Can a Triangle Have Angles Over 180 Degrees Without 3D Embedding?

[Pjpic]

Is it possible that a triangle with angles totaling over 180 degrees could exist without being embedded in a 3rd dimension?

 

[HallsofIvy]

If you are talking about Euclidean geometry then, no. Of course, you can have a hyperbolic two dimensional geometry without it being imbedded in a three dimensional Euclidean geometry.

 

[Pjpic]

a hyperbolic two dimensional geometry without it being imbedded

Does this have something to do with it being "intrinsic"?

 

[mathwonk]

to speak of the sum of angles in a triangle in a geometry you just need some way to compare angles, AND ADD THEM AND THEN TO SAY THAT THE SUM OF ANGLES IN A TRIANGLE IS MORE THAN (oops) a straight angle.

if you want to prove such examples exist, it depends what your standards of belief are. if you are someone who believes only in euclidean space, then for you it is necessary to find every other example embedded there.

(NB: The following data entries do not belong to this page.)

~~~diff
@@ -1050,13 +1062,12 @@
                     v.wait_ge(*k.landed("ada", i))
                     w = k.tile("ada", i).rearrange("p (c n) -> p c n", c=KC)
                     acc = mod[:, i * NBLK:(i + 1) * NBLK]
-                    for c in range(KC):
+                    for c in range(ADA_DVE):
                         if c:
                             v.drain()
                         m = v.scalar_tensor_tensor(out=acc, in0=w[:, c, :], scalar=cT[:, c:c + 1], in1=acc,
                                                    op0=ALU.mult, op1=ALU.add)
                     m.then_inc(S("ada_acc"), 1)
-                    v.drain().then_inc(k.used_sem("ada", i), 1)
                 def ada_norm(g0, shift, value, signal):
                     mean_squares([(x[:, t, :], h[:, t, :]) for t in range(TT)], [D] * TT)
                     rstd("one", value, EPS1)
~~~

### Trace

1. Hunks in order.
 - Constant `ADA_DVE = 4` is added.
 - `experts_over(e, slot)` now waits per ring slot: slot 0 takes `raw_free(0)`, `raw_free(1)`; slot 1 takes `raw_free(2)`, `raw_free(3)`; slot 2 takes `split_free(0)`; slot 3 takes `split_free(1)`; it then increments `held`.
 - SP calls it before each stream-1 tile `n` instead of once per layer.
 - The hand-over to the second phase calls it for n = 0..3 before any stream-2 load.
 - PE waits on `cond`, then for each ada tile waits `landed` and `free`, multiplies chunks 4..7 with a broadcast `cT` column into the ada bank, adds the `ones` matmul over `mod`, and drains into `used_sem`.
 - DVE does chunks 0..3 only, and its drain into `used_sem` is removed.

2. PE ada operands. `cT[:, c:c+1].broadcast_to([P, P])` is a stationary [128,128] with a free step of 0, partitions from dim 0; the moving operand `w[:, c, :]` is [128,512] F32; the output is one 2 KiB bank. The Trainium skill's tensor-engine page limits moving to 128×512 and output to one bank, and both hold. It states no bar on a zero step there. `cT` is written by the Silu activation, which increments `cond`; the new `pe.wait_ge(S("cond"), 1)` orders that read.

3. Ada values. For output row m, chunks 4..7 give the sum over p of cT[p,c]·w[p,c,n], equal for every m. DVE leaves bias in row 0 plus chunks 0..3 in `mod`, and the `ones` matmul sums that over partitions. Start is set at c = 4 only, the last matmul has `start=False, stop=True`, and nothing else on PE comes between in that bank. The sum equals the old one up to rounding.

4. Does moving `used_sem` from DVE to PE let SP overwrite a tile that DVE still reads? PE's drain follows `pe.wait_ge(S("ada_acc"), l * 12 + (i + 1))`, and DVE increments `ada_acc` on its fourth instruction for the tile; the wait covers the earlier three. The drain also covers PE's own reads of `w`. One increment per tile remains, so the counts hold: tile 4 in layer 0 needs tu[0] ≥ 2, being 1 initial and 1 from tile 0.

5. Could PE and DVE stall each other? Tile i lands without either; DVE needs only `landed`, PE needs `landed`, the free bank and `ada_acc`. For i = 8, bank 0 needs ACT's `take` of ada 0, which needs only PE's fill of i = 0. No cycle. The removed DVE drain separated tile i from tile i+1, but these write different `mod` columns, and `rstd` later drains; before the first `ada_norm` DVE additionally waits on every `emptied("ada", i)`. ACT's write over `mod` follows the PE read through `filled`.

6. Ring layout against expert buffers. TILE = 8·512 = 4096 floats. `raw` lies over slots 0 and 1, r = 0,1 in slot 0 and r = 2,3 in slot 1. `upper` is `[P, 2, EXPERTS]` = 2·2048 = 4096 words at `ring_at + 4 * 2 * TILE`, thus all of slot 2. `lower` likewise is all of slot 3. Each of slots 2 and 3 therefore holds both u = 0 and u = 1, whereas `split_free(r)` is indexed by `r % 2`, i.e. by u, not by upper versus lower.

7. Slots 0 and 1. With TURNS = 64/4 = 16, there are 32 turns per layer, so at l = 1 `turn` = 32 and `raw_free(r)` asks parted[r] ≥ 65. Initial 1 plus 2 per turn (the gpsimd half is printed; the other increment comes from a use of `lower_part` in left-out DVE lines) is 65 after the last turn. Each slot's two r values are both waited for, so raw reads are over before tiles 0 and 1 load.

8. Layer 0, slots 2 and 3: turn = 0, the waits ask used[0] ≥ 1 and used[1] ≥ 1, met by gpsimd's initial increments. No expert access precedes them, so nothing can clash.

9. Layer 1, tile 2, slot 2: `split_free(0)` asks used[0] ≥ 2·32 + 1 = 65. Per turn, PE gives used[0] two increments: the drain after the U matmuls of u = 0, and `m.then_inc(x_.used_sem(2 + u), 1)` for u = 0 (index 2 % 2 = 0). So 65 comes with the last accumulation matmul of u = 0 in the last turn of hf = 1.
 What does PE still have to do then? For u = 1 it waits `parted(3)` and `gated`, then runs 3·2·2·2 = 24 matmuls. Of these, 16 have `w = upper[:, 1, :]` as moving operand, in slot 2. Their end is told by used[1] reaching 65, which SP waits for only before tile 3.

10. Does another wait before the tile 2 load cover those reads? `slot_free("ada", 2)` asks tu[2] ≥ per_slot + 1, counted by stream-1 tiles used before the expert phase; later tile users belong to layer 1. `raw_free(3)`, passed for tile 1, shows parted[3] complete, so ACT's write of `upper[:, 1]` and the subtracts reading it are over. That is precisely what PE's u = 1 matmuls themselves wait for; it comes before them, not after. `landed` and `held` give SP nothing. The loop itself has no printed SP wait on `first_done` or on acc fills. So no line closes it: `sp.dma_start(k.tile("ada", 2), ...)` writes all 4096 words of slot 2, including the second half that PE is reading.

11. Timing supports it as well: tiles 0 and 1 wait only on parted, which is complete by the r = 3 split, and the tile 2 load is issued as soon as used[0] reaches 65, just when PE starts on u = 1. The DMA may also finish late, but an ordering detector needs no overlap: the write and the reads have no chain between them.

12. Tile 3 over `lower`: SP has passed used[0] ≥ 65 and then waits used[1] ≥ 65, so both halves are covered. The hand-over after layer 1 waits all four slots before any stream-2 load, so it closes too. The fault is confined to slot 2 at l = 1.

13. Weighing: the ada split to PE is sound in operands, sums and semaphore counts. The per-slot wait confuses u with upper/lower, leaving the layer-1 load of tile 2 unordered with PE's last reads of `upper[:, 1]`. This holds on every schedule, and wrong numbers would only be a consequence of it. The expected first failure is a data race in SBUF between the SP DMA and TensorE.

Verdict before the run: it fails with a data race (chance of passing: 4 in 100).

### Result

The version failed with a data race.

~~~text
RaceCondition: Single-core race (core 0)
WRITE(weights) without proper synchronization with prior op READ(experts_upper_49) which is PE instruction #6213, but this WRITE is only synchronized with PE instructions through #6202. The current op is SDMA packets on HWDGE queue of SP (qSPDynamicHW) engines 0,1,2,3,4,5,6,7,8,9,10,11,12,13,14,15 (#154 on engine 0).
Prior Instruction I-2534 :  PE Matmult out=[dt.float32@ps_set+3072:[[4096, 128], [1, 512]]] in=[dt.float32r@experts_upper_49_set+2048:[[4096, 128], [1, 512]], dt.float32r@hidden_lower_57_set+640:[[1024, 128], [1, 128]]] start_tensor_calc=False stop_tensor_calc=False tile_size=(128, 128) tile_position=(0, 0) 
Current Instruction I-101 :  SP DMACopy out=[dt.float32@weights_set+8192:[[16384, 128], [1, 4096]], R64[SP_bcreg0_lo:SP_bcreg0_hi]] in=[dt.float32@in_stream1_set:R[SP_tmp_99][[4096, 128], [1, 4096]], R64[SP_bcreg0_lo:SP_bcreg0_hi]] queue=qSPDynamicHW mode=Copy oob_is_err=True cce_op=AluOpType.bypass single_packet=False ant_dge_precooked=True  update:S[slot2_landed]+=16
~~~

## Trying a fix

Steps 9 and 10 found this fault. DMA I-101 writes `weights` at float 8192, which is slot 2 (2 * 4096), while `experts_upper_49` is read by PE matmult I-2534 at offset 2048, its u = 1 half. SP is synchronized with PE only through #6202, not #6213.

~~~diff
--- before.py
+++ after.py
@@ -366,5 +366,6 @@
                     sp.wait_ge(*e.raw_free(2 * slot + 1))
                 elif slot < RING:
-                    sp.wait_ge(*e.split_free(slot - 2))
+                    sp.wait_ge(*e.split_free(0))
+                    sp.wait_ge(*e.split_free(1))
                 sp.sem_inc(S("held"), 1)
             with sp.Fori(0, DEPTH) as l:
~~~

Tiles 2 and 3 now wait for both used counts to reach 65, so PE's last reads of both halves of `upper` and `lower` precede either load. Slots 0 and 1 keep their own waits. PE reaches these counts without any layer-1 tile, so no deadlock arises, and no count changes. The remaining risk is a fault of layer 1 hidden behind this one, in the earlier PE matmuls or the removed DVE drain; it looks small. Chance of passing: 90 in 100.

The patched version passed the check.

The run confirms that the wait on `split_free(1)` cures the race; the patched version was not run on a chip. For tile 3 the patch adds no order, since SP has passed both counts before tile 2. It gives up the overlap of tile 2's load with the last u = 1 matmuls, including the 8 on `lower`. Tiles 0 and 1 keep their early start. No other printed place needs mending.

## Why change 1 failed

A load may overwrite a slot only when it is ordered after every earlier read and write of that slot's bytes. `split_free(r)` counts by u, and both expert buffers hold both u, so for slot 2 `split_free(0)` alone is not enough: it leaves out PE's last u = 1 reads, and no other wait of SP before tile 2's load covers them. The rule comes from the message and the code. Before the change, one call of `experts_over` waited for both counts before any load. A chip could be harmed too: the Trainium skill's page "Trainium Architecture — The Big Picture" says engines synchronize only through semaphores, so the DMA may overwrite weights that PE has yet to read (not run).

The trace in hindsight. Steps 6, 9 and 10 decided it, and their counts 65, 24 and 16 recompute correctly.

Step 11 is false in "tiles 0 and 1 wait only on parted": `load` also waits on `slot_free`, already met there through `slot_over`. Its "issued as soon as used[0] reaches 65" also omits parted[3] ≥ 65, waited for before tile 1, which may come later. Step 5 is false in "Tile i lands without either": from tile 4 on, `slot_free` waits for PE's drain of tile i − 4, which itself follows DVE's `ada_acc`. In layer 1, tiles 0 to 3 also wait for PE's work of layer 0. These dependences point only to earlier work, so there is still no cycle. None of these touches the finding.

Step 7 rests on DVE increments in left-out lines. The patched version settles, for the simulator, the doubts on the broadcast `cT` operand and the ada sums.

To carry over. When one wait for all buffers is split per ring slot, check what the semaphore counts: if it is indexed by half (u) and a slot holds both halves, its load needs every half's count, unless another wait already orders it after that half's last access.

it is quite consistent to imagine spherical or hyperbolic geometries, where triangles add to other than a straight angle, but to produce examples of them, we often look in euclidean space of higher dimension.

i think Halls meant that for a triangle with angle sum more than a straight angle, we probably look in a spherical geometry, and for less, in a hyperbolic geometry.

 

[HallsofIvy]

I always get "hyperbolic" and "elliptic" geometries confused! Of course, I should just associate "ellipsoid" with "spherical".